Titolo: Legami di famiglia (Serie Legami di sangue Vol. 2).
Autrice: Agnes Moon.
Genere: Urban Fantasy.
Editore: Self Publishing.
Prezzo: euro 2,99 (eBook).

Cosa succede quando due uomini – convinti di non meritare più nulla dalla vita – iniziano a desiderare qualche cosa di più? Cacciato di casa dai facoltosi genitori, dopo aver confessato la propria omosessualità, Mal è finito in mezzo a una strada… e ha passato l’inferno. Grazie all’aiuto del suo amico Liam, ora ha una nuova vita, ma non è tutto oro quel che luccica. Bellissimo, vulnerabile e gravemente malato, Mal cerca di sopravvivere alla giornata, fino a quando nella sua vita non irrompe il misterioso Boris. Boris Koshelev è sopravvissuto all’assedio di Leningrado, solo per essere trasformato in vampiro contro la sua volontà. Lasciato per morto dal suo creatore, è stato salvato da Vincent de Saint-Bonnet al quale ha dedicato la sua cieca obbedienza. Quando conosce il dolce e indifeso Mal, il gelido russo comprende che le sue priorità sono cambiate: l’unica cosa che desidera è amare il suo coeur du sang e proteggerlo dal letale pericolo che incombe su di lui.
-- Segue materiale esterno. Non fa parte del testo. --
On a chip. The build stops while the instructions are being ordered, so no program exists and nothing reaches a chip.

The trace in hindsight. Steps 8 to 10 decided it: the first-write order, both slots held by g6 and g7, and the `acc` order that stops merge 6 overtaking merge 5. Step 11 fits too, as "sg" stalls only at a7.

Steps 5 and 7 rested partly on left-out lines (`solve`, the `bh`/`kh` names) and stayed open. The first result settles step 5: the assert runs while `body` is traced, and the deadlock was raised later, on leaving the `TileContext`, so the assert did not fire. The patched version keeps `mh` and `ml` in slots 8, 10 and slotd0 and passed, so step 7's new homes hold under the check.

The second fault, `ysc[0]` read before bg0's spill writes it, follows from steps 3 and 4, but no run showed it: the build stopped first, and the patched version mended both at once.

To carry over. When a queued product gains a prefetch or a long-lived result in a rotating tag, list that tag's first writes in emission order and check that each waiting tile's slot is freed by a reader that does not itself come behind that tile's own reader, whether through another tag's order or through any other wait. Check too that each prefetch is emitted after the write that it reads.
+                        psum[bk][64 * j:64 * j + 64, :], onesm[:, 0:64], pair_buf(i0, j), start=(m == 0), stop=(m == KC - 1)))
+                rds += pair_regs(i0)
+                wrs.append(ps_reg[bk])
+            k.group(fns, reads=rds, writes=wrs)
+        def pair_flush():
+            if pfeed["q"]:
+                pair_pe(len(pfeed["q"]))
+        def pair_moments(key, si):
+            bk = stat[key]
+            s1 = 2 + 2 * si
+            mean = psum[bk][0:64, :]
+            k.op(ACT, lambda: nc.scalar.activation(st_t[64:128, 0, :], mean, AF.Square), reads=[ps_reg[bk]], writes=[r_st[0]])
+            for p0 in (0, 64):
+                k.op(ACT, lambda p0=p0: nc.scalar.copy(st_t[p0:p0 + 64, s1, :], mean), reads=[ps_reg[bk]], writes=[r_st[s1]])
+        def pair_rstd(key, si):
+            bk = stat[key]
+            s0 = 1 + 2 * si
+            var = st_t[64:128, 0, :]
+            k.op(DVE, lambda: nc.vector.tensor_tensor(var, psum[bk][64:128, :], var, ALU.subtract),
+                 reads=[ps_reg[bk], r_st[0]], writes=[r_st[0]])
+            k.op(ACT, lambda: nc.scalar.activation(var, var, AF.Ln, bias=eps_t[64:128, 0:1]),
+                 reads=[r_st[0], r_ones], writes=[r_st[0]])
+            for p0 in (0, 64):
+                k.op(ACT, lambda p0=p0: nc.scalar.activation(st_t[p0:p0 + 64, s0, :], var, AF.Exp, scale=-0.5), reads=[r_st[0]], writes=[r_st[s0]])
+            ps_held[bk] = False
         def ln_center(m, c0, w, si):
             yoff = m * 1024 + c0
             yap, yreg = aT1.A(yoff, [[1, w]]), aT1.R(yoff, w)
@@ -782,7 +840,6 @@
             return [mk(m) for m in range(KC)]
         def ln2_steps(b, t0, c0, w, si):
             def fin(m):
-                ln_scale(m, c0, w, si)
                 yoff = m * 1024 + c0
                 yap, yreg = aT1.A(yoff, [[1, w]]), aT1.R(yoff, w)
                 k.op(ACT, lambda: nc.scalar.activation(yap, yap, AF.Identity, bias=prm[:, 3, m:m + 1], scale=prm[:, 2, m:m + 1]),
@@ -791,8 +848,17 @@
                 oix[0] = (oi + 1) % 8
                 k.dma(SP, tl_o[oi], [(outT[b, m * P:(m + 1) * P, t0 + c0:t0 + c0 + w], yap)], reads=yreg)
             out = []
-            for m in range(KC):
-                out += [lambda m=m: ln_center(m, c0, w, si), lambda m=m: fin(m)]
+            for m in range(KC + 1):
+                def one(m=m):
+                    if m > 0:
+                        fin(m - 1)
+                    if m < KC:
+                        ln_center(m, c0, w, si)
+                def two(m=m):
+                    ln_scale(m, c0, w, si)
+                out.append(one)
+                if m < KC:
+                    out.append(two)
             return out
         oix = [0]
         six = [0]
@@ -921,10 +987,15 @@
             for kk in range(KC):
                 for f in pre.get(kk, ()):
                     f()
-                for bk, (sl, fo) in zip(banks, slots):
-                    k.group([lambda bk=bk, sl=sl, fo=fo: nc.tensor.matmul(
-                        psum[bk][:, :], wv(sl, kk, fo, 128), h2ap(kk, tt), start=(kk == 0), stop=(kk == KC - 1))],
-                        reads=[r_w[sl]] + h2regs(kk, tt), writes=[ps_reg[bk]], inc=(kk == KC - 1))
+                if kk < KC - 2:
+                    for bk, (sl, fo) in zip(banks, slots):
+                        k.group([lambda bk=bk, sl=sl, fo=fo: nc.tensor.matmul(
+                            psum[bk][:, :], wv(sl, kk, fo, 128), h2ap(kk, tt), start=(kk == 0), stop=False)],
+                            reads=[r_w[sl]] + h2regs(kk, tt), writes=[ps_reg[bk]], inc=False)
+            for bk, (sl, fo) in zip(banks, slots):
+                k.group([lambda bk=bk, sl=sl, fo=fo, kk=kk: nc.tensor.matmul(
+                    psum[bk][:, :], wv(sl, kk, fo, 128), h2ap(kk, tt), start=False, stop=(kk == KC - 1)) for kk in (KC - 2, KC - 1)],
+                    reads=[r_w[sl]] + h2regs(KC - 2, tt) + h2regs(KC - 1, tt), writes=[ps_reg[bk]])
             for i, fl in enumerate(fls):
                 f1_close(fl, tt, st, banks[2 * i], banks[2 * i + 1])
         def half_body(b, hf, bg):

Attenzione: la recensione contiene spoiler!

Insomma buona prova, questa di Agnes Moon, che riesce a districarsi bene nei meandri della narrativa di pura evasione e che sarebbe interessante conoscere alle prese di un romanzo più “tosto” e pregno di tematiche importanti e significati profondi.

La mia precedente recensione a “Come rapire un Alpha e vivere felici” di Agnes Moon per Babette Brown  terminava in questo modo. Ero rimasta impressionata, infatti, dalla capacità dell’autrice di maneggiare in modo corretto la scrittura e districarsi nei meandri della composizione strutturale di un romanzo in maniera adeguata, non avendo ella mai scritto nulla prima di questa prova. Le storie erano gradevoli, non capolavori certo, ma piacevole diversivo ed evasione e la mia opinione era stata positiva. E mi aspettavo di veder crescere e maturare l’autrice sia nello stile che nelle tematiche, anche se sempre nel campo della narrativa di evasione.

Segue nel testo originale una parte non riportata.